Tiempo total de preparación: 40 minutos
Tiempo de cocción: 20 minutos
Tiempo de preparación: 20 minutos
Número de porciones: 2

Ingredientes:
- 300 g de hígado de pollo (o hígado de res, según preferencias)
- 50 ml de aceite (de girasol o de oliva)
- 6-7 dientes de ajo
- Jugo de 1/2 limón
- Sal y pimienta al gusto
- 200 g de harina de maíz (para la polenta)
- 800 ml de agua (para la polenta)
- Una cucharadita de sal (para la polenta)

Utensilios necesarios:
- Sartén
- Olla para la polenta
- Martillo de carne o un objeto pesado para golpear
- Utensilios para mezclar
- Rallador o triturador para el ajo

Una breve historia sobre la receta:
El hígado con ajo y polenta es un plato tradicional que a menudo se encuentra en las mesas rumanas, especialmente durante las festividades o reuniones familiares. Esta receta ha sido transmitida de generación en generación, con profundas raíces en la cultura culinaria local. El hígado, considerado una delicadeza, se prepara de diversas maneras, pero la combinación con ajo y polenta lo hace realmente especial.

Paso a paso:

1. Preparación del hígado:
- Lava el hígado bajo un chorro de agua fría y retira cualquier membrana o vaso sanguíneo. Corta en rodajas de aproximadamente 1 cm de grosor. Esto ayudará a que el hígado se cocine de manera uniforme y hará que la textura sea más agradable.
- Usa el martillo de carne para golpear suavemente las rodajas de hígado. Este paso no solo las aplanará, sino que también ayudará a que los sabores penetren durante la cocción. Ten cuidado de no aplastarlas, sino de mejorar su textura.

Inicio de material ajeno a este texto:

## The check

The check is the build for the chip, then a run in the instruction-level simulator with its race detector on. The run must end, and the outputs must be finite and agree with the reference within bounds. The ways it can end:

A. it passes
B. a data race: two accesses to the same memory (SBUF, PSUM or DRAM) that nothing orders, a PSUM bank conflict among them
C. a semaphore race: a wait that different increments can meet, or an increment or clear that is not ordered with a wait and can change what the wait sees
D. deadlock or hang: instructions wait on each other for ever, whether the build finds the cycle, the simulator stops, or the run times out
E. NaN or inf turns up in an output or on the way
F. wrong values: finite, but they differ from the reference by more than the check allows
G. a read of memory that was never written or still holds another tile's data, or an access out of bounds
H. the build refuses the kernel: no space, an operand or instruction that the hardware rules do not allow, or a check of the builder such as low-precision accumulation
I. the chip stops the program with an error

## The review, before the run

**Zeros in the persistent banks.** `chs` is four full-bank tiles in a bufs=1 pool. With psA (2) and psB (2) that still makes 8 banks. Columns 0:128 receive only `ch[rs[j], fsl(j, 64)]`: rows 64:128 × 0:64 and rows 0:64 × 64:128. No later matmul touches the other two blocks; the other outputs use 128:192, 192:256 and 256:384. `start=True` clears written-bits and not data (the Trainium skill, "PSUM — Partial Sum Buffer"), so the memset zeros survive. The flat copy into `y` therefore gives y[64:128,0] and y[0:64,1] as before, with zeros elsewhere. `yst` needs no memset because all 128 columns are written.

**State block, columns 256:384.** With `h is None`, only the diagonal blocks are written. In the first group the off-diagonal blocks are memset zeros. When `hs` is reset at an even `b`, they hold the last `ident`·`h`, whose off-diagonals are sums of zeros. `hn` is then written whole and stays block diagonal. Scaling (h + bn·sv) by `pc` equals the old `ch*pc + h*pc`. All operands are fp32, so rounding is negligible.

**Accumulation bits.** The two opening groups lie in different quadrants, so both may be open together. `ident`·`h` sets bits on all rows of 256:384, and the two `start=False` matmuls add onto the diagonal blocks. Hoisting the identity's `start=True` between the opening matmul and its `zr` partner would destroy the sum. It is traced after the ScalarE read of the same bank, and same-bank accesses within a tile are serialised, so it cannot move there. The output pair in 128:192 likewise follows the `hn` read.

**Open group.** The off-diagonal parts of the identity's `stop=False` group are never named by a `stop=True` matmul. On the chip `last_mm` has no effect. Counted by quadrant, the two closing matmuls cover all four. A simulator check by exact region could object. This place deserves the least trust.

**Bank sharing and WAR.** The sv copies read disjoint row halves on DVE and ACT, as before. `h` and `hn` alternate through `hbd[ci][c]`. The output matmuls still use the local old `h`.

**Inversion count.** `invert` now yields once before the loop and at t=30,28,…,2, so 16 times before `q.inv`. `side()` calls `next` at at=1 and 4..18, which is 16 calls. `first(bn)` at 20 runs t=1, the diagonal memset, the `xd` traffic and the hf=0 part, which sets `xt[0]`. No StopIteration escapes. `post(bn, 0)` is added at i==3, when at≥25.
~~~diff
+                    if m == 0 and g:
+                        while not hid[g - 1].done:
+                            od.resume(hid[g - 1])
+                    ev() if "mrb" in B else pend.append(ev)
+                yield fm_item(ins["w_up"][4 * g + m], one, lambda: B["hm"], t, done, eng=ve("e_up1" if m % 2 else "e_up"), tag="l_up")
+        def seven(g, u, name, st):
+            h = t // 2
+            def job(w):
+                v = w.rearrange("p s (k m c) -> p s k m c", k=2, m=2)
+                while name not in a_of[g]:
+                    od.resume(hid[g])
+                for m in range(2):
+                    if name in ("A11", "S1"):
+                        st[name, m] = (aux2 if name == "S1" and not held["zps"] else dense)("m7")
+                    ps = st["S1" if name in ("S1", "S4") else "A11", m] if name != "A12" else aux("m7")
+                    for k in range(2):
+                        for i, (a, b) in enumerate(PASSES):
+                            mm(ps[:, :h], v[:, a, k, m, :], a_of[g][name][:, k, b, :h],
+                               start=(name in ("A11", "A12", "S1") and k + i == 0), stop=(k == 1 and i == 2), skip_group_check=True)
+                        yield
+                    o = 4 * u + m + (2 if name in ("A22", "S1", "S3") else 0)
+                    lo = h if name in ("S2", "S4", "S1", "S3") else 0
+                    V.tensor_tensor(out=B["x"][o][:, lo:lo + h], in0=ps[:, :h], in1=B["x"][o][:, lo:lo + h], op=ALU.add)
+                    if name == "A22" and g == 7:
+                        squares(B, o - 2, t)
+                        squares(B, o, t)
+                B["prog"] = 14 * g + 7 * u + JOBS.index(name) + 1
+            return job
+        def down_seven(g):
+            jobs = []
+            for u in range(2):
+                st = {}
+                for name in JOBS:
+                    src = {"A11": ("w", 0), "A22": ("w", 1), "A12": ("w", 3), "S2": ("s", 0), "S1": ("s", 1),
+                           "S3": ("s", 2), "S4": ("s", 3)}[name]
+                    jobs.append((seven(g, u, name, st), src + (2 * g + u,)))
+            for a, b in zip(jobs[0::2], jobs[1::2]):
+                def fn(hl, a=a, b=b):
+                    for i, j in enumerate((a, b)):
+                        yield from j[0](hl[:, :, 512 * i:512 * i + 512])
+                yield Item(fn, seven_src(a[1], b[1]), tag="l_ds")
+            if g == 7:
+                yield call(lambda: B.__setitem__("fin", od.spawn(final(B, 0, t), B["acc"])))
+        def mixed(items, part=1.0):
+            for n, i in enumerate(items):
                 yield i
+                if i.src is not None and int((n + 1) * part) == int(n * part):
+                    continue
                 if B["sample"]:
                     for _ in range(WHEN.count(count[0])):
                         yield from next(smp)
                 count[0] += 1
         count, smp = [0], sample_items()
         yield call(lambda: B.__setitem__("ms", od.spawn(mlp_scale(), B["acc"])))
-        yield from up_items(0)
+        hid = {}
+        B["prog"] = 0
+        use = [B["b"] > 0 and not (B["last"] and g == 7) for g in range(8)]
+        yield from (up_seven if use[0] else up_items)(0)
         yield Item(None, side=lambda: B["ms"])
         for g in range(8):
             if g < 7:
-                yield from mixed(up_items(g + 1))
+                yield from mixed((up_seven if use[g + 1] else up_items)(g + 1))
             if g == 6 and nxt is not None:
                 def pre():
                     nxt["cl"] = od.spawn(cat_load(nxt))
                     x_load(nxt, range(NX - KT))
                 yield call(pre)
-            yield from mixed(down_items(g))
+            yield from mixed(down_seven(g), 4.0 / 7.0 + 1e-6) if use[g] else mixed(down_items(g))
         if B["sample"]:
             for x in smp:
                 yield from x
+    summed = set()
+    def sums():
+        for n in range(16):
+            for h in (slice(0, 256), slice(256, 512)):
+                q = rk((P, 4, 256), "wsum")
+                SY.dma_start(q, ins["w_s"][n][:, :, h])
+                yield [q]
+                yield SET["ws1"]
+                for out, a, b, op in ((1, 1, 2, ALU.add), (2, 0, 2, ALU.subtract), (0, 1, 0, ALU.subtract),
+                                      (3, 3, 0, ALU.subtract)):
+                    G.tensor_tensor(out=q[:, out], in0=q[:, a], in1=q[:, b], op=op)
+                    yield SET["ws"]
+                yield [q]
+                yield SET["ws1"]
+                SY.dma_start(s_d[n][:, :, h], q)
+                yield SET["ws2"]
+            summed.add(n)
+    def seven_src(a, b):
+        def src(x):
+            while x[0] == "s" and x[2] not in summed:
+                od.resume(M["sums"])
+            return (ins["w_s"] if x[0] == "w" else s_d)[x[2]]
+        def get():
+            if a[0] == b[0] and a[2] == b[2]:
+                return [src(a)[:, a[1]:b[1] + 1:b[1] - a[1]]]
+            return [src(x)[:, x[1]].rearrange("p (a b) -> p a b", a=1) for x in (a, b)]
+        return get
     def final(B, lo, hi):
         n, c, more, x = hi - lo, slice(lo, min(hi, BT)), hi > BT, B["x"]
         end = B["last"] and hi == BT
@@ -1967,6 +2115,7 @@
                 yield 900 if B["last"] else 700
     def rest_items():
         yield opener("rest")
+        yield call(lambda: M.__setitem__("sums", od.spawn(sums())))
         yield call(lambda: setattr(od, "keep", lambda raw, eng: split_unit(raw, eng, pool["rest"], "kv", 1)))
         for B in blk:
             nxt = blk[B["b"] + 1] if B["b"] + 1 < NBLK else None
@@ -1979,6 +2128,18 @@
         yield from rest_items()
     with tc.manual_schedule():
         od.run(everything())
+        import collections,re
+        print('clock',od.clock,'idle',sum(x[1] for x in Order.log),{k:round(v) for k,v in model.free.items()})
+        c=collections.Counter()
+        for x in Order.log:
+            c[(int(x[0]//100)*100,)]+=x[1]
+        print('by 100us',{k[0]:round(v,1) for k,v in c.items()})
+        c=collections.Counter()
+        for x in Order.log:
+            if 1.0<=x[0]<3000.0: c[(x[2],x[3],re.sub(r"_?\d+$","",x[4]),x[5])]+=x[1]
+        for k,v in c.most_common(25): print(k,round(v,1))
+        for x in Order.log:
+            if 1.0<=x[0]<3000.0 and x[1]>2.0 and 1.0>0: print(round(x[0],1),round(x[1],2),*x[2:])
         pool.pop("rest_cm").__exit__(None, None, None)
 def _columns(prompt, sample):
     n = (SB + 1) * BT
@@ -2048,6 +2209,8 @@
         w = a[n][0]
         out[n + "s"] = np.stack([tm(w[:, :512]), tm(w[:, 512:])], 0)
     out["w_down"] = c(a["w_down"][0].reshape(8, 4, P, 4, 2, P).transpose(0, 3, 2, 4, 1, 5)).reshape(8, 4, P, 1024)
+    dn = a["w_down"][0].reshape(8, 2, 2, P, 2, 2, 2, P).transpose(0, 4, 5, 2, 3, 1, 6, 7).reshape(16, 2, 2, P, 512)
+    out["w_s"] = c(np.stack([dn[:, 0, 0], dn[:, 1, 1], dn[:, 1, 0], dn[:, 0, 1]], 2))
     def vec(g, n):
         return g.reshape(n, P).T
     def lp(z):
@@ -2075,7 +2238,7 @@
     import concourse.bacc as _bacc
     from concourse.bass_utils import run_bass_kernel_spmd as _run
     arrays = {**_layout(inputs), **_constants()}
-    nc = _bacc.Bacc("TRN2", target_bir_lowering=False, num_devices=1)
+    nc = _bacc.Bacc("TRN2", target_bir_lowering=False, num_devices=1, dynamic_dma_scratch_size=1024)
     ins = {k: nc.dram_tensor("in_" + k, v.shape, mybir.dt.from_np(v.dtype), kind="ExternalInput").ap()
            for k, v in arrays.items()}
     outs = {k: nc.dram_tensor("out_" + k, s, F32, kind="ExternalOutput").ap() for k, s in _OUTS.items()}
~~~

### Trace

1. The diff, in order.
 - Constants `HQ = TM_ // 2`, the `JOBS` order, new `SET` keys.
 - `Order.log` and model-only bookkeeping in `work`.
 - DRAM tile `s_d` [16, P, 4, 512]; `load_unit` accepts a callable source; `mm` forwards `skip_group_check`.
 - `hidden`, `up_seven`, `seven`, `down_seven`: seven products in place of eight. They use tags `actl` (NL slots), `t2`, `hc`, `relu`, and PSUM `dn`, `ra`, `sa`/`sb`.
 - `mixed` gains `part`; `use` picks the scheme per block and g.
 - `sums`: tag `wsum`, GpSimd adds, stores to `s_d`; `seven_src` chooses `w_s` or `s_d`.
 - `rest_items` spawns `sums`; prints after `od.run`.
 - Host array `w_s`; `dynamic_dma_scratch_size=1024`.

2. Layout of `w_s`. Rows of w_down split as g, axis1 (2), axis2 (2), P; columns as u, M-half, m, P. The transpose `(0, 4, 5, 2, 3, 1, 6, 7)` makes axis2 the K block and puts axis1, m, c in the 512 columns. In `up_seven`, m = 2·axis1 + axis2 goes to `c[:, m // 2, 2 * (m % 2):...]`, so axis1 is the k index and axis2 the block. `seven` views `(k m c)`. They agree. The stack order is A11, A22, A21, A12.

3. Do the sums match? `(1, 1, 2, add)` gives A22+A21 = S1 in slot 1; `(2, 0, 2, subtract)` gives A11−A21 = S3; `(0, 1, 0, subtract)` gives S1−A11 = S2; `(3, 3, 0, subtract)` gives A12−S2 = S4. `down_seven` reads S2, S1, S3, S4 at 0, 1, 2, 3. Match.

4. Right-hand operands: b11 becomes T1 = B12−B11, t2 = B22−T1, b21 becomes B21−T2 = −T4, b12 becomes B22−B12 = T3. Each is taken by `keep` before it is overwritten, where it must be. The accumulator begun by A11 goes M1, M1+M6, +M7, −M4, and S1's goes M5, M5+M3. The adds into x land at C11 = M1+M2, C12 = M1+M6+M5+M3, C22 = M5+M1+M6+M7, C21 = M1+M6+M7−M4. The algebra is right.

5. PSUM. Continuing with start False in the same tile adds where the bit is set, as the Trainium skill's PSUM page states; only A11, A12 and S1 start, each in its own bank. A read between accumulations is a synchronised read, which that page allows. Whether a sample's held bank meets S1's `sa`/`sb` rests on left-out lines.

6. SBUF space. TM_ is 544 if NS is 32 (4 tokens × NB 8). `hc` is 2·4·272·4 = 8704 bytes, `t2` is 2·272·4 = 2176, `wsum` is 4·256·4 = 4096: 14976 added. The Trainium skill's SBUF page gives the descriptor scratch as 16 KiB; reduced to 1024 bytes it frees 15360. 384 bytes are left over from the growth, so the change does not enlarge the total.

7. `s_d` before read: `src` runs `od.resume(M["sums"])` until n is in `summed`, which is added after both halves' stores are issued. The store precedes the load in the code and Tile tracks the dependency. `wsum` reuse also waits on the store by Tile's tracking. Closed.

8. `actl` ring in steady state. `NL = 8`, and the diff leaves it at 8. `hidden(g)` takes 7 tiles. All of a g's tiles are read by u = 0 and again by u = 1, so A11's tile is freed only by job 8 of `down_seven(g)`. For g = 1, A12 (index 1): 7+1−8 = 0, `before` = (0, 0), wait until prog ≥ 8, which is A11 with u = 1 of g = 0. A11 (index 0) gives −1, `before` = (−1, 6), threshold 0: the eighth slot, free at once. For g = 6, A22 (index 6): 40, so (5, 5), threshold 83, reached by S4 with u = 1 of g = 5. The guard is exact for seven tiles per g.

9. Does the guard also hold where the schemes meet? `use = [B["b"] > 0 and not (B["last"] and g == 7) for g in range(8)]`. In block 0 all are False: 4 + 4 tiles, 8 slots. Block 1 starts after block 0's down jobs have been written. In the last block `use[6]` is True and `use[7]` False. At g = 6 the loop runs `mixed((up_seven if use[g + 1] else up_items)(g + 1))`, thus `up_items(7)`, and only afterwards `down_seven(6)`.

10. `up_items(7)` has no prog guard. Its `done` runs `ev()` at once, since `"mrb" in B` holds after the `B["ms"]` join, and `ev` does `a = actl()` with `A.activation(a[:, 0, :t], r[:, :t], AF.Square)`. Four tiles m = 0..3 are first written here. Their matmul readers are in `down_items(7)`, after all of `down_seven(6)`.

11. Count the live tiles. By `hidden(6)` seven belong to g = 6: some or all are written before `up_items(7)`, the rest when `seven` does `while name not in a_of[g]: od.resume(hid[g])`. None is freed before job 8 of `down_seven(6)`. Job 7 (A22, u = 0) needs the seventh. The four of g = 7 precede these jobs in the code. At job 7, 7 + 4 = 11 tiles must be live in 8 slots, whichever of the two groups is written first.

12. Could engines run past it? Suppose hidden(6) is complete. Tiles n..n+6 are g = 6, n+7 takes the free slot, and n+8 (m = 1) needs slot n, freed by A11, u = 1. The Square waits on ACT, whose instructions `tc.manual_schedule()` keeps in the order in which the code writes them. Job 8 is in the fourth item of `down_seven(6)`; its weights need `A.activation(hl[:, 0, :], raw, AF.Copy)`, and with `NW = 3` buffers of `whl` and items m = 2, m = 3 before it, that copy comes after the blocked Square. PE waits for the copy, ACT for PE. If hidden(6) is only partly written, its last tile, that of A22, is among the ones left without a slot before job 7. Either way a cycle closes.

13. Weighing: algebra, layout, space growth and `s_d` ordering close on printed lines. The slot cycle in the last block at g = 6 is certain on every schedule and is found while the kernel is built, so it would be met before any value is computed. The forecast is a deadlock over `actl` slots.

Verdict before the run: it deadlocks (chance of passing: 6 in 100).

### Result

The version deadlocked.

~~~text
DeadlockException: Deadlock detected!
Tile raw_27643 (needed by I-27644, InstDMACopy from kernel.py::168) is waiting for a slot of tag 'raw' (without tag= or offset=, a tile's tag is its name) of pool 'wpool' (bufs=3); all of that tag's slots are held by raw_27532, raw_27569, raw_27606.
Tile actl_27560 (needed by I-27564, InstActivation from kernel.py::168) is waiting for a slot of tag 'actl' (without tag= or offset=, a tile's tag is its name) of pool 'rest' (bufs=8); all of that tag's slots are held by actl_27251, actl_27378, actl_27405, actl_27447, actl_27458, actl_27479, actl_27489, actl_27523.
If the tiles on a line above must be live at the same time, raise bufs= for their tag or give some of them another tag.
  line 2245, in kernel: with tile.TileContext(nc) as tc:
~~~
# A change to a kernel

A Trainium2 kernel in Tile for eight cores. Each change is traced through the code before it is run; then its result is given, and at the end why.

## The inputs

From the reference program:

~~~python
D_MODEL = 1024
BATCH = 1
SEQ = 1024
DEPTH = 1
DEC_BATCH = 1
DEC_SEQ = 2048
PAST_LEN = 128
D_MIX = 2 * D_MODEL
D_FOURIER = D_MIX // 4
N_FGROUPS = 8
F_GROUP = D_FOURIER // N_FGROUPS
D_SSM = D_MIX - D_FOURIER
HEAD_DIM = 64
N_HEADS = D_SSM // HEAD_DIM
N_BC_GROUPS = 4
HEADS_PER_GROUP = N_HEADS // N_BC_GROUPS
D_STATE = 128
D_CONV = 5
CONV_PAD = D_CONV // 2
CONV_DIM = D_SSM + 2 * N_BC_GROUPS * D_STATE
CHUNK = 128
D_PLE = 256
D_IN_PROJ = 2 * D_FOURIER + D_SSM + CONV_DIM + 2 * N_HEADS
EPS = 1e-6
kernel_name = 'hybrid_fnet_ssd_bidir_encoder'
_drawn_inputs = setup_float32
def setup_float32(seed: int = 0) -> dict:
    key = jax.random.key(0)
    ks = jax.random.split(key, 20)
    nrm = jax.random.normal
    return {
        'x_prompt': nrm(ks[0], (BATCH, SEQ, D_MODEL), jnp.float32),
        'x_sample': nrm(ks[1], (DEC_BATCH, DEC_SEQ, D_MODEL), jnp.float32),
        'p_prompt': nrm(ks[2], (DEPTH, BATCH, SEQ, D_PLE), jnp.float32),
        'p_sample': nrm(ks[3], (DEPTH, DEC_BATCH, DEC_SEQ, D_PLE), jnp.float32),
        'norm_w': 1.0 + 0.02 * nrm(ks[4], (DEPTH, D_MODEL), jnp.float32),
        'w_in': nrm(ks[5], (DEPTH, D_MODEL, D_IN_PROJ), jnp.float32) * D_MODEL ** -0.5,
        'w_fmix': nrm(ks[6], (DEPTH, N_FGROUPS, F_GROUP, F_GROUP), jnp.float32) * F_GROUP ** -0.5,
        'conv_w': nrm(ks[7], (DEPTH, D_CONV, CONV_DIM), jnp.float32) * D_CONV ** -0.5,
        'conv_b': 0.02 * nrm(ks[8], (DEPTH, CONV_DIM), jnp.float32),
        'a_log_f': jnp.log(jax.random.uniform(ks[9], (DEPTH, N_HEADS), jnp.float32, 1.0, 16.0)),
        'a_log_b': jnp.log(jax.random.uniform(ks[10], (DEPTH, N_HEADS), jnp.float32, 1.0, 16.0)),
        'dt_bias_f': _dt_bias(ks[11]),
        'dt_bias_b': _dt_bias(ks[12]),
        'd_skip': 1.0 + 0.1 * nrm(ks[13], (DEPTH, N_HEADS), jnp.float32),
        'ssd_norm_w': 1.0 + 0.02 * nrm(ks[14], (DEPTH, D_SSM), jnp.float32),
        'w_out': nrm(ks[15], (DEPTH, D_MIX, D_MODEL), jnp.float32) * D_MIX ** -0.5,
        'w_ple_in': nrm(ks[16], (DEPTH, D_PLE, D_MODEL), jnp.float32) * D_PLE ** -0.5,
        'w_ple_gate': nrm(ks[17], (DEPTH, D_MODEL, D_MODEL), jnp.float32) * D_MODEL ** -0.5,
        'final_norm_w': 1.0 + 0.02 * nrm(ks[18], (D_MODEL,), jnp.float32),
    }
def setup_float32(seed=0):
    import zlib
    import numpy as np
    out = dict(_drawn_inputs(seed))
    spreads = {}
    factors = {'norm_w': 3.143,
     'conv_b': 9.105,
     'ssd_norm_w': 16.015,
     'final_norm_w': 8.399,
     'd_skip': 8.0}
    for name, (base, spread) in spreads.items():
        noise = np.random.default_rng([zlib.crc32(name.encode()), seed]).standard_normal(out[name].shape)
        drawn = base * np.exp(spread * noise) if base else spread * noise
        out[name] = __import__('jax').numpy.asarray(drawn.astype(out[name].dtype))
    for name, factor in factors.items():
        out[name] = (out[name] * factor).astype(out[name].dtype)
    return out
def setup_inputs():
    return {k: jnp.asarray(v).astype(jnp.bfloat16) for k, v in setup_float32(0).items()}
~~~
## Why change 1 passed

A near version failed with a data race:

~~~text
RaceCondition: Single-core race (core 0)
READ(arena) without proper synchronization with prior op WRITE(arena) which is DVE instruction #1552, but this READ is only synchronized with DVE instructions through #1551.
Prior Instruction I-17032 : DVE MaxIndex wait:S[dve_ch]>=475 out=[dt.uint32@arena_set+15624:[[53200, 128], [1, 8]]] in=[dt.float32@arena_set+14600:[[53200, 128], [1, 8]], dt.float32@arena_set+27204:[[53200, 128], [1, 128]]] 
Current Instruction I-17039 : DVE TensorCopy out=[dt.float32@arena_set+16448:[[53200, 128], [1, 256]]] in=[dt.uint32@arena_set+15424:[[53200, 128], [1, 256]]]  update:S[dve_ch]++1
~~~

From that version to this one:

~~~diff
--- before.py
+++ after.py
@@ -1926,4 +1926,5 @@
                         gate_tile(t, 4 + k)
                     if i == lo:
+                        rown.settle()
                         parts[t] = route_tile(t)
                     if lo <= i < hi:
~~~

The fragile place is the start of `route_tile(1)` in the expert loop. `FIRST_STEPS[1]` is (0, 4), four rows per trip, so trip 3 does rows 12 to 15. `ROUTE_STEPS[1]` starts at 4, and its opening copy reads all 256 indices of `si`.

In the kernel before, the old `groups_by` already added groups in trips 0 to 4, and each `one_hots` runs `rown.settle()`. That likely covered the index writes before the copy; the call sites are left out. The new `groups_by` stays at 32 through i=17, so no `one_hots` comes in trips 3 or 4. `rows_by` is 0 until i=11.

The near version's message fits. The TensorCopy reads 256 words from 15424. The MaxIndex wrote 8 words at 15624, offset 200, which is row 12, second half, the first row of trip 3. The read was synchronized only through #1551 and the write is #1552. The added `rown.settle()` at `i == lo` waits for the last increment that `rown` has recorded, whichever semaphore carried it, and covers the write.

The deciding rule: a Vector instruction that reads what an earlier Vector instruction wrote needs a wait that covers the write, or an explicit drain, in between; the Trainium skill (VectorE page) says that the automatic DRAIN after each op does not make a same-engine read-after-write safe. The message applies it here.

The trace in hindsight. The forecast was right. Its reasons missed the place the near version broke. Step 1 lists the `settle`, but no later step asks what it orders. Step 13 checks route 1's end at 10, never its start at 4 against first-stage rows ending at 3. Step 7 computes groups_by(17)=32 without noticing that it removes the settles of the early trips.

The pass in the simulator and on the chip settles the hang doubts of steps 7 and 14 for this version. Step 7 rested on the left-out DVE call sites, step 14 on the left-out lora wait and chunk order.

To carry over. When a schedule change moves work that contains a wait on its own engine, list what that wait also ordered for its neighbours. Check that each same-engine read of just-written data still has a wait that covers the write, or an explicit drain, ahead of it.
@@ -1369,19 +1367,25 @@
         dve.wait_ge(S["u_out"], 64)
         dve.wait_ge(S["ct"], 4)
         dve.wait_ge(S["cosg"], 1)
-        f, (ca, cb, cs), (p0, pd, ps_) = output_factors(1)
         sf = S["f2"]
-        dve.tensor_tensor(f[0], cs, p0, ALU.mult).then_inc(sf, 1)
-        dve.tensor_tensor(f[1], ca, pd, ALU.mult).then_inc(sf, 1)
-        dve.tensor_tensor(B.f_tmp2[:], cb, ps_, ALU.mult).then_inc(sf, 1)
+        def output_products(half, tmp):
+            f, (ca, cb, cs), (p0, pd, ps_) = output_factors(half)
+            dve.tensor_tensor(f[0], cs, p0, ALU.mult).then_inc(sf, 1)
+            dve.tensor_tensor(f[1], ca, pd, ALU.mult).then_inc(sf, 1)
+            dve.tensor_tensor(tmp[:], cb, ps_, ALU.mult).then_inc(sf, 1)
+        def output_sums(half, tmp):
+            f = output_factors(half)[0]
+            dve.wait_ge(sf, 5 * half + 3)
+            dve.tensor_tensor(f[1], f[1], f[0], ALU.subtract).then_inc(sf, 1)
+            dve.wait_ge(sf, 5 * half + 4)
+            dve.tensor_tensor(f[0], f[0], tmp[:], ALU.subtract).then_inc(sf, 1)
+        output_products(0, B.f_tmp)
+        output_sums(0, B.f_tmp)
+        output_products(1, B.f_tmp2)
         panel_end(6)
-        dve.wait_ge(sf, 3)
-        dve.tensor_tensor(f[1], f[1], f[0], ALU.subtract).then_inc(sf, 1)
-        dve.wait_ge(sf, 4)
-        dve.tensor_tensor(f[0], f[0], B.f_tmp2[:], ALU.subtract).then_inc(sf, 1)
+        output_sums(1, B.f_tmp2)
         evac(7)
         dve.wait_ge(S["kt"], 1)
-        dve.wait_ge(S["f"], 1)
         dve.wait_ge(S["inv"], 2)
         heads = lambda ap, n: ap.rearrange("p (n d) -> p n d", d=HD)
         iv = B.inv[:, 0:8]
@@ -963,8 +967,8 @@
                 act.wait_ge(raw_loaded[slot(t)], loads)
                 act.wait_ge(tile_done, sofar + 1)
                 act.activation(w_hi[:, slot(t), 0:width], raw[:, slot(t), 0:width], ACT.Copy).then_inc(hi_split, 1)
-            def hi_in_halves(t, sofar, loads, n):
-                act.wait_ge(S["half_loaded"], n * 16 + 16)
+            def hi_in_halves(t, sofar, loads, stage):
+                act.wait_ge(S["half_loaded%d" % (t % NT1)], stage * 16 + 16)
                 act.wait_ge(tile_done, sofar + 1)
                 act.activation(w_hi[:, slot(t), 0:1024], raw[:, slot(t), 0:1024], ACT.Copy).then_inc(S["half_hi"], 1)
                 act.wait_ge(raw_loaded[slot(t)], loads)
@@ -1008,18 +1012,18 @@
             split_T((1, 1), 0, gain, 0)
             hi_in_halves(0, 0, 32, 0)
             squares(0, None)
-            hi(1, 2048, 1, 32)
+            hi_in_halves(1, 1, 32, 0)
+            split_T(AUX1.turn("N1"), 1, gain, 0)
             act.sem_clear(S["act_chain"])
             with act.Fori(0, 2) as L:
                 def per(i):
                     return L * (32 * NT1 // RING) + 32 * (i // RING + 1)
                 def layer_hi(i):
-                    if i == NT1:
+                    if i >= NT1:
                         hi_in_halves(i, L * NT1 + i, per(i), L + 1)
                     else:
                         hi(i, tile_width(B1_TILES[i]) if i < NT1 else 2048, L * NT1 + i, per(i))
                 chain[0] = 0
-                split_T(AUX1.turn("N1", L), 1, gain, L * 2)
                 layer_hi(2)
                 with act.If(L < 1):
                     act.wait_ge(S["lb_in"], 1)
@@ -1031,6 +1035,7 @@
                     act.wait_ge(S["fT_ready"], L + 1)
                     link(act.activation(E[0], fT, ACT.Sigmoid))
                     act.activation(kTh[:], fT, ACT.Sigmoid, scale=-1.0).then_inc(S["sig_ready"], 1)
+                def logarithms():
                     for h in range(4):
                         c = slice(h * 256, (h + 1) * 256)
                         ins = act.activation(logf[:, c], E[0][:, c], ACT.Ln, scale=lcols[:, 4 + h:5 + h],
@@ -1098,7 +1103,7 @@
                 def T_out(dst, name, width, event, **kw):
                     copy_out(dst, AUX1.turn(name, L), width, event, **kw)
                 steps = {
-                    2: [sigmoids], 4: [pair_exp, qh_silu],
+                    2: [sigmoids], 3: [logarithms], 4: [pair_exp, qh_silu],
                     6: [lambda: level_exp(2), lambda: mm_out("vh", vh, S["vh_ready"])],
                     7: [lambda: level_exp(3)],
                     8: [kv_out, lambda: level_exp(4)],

2. Preparación de la pasta de ajo:
- En un tazón pequeño, coloca los dientes de ajo pelados. Usa un triturador para triturarlos hasta obtener una pasta fina. Si prefieres un sabor más intenso, puedes añadir un poco de sal, lo que ayudará a triturar el ajo.
- Añade 50 ml de aceite y el jugo de limón. Mezcla bien hasta obtener una emulsión similar a la mayonesa. Esta pasta de ajo añadirá un sabor delicioso y proporcionará un agradable contraste con el hígado.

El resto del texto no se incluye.